→ Brief
Below are records; count the lines in them that hold "concatenate" and give only the count.

######

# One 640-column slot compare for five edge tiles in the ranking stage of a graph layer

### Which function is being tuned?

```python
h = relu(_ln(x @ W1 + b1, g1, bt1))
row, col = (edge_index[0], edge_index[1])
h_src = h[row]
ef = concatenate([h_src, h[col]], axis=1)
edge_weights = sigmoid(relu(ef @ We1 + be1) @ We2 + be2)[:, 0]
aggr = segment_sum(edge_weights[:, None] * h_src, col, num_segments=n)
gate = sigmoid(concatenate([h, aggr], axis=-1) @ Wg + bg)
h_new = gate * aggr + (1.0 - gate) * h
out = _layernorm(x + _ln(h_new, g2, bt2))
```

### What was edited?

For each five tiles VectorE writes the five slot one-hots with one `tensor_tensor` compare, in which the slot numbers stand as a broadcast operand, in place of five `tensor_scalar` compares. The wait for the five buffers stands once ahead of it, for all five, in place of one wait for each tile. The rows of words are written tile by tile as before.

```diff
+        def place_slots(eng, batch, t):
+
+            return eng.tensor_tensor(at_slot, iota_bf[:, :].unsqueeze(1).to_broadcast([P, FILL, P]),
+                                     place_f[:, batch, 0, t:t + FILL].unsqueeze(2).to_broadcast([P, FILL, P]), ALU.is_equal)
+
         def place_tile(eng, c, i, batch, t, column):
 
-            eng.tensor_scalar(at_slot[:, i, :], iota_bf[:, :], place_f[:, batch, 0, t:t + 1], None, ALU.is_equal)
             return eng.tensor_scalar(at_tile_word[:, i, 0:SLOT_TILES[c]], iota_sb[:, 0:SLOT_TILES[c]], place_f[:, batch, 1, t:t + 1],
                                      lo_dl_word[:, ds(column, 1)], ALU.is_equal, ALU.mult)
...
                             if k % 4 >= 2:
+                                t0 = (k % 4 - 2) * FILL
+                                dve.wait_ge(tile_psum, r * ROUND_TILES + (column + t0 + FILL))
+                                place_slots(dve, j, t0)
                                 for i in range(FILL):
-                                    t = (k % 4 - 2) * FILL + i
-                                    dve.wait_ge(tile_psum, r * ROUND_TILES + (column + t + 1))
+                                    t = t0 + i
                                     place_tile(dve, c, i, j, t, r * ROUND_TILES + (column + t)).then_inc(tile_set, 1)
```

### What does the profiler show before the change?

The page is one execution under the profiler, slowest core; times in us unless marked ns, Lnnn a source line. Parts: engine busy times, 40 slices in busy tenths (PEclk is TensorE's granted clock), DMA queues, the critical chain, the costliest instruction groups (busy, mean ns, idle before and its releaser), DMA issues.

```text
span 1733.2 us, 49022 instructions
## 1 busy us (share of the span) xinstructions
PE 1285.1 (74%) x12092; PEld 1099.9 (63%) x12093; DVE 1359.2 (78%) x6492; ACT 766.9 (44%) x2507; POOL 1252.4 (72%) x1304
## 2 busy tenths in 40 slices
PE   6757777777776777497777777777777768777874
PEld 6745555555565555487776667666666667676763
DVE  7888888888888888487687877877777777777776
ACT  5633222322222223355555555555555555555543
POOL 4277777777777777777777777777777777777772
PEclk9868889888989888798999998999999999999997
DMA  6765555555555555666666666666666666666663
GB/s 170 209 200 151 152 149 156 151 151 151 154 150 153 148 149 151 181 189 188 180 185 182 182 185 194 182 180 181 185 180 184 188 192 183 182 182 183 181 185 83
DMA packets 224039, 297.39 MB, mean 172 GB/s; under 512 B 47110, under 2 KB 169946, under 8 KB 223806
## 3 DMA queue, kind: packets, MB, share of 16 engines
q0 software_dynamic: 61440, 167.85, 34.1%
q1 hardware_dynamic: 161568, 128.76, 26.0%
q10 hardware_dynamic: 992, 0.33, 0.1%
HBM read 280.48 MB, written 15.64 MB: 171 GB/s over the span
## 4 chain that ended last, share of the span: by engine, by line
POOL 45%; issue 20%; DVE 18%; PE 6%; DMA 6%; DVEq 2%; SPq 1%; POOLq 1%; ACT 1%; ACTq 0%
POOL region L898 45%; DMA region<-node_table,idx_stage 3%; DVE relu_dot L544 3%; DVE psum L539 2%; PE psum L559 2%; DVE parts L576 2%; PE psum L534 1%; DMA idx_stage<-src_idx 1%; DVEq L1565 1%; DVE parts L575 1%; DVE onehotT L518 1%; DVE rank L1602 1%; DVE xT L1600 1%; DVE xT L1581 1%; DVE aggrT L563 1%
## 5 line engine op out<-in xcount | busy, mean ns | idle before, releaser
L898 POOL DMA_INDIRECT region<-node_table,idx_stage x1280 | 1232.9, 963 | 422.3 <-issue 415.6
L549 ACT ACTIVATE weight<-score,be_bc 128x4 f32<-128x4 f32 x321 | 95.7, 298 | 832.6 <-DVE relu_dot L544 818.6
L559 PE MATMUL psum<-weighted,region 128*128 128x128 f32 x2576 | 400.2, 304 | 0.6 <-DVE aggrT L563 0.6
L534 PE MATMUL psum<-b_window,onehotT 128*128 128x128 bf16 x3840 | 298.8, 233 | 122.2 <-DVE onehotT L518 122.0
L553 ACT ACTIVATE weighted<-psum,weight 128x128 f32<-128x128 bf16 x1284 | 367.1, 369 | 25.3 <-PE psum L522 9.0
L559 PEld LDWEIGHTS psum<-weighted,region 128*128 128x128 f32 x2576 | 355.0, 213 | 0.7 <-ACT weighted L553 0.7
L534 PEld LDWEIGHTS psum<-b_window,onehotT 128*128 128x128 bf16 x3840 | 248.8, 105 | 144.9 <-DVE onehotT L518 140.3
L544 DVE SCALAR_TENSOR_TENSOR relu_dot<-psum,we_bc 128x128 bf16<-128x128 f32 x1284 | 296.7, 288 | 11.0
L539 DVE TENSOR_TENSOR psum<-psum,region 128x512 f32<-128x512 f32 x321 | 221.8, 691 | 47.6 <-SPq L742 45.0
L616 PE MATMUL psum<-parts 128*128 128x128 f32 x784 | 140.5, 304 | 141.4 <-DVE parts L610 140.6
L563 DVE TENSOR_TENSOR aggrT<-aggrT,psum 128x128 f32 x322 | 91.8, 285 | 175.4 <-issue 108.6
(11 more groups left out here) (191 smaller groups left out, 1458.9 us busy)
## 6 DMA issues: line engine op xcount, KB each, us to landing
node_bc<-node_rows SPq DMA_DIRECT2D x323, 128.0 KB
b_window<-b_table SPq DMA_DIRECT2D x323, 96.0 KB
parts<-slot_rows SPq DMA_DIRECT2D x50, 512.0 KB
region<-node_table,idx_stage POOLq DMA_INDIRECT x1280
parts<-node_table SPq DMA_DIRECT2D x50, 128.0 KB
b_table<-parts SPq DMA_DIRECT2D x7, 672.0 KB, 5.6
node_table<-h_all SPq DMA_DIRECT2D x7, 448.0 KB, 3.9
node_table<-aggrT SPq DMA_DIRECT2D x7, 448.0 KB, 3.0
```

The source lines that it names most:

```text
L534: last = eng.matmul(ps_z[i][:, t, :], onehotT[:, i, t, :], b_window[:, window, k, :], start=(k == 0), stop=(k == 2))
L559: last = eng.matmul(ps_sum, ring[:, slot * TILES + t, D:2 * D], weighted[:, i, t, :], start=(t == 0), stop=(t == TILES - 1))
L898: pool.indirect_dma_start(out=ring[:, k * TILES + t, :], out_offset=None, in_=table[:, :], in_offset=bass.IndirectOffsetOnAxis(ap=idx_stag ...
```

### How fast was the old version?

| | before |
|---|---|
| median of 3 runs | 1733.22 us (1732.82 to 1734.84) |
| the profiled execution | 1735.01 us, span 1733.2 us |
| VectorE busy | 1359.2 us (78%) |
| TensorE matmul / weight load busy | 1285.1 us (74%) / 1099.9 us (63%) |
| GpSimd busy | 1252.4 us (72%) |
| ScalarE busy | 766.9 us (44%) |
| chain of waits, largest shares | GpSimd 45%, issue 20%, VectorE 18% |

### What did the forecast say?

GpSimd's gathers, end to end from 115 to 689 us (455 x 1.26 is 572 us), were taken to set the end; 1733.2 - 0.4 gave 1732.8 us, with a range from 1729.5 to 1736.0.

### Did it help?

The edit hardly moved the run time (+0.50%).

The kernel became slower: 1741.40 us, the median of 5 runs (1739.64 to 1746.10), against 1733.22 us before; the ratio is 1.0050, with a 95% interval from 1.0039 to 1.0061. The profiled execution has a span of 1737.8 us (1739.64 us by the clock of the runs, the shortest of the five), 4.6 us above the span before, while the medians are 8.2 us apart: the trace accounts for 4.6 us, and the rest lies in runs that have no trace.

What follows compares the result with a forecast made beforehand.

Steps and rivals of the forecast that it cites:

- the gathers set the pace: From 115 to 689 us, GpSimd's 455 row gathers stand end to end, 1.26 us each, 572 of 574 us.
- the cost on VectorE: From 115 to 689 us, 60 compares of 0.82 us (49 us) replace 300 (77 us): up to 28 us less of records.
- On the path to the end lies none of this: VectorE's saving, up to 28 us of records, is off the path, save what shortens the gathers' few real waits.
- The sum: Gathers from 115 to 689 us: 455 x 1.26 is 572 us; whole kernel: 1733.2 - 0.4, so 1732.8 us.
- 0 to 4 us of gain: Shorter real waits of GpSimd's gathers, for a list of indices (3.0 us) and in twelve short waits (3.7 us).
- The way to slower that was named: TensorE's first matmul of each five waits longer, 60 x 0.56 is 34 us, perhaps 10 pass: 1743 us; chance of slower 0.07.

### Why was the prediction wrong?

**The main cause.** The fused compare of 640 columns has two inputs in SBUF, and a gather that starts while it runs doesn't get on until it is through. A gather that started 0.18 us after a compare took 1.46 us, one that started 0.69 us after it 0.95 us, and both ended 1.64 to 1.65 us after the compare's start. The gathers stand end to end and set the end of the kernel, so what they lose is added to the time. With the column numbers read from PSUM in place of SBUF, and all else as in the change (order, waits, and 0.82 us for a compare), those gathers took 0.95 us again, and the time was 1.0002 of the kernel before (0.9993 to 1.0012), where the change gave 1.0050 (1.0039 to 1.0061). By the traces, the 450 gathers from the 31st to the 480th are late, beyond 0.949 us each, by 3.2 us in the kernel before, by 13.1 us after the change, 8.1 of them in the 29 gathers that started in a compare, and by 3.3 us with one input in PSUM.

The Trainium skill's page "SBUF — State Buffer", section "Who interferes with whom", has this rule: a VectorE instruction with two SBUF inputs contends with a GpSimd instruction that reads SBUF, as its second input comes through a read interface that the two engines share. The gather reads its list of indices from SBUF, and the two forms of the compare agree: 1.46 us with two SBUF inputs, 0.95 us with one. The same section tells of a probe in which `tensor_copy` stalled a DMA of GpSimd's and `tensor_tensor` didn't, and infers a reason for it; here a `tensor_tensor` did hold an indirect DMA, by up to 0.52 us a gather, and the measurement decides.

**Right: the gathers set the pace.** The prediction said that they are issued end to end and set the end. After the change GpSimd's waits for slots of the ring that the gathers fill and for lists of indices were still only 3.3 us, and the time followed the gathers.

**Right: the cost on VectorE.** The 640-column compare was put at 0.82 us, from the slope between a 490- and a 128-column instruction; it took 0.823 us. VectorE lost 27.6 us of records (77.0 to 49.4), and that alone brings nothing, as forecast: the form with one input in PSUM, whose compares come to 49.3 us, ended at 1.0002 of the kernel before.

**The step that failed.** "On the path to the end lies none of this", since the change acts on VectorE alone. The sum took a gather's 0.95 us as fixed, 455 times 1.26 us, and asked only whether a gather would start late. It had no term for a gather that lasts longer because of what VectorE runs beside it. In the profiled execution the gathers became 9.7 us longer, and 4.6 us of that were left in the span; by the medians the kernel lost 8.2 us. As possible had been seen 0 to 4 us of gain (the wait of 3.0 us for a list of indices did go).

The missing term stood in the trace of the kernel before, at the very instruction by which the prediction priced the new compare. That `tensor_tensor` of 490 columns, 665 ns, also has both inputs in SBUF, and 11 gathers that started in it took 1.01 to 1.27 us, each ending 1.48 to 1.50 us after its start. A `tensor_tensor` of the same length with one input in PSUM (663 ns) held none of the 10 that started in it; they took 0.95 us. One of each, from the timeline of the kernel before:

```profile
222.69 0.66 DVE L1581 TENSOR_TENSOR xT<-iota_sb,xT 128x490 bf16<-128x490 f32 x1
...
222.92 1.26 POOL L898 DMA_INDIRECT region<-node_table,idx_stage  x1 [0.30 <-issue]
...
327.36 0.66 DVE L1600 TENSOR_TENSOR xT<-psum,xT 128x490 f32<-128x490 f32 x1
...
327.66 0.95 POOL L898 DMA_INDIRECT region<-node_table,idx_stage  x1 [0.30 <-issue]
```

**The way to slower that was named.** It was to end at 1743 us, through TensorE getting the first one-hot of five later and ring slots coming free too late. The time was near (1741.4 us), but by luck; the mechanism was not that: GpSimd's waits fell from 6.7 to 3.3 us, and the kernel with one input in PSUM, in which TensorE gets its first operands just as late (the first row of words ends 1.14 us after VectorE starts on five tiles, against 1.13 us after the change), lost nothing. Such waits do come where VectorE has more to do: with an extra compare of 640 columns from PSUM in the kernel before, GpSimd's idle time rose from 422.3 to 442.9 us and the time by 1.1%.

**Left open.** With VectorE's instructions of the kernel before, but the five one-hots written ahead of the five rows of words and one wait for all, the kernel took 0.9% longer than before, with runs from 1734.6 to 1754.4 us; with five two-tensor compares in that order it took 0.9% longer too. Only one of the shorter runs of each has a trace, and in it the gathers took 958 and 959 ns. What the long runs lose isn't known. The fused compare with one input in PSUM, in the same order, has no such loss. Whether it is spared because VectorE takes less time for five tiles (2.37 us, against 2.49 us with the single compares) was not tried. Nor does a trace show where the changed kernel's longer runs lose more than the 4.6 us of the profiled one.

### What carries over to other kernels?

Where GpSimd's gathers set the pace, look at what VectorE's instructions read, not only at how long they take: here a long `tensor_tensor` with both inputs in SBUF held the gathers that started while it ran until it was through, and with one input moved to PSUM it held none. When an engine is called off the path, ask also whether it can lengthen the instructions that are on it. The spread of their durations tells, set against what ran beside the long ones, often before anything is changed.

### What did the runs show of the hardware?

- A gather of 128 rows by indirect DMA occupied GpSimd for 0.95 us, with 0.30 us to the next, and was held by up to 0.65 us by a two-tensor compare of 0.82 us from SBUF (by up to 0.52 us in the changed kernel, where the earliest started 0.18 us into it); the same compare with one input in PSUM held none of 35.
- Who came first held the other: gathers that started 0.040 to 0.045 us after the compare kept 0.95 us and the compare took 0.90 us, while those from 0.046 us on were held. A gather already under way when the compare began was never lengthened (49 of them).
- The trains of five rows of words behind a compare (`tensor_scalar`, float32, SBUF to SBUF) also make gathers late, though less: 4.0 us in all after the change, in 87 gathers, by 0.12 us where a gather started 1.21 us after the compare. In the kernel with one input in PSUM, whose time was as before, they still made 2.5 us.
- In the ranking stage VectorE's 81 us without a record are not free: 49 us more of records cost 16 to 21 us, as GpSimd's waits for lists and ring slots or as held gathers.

######

→ Reply
2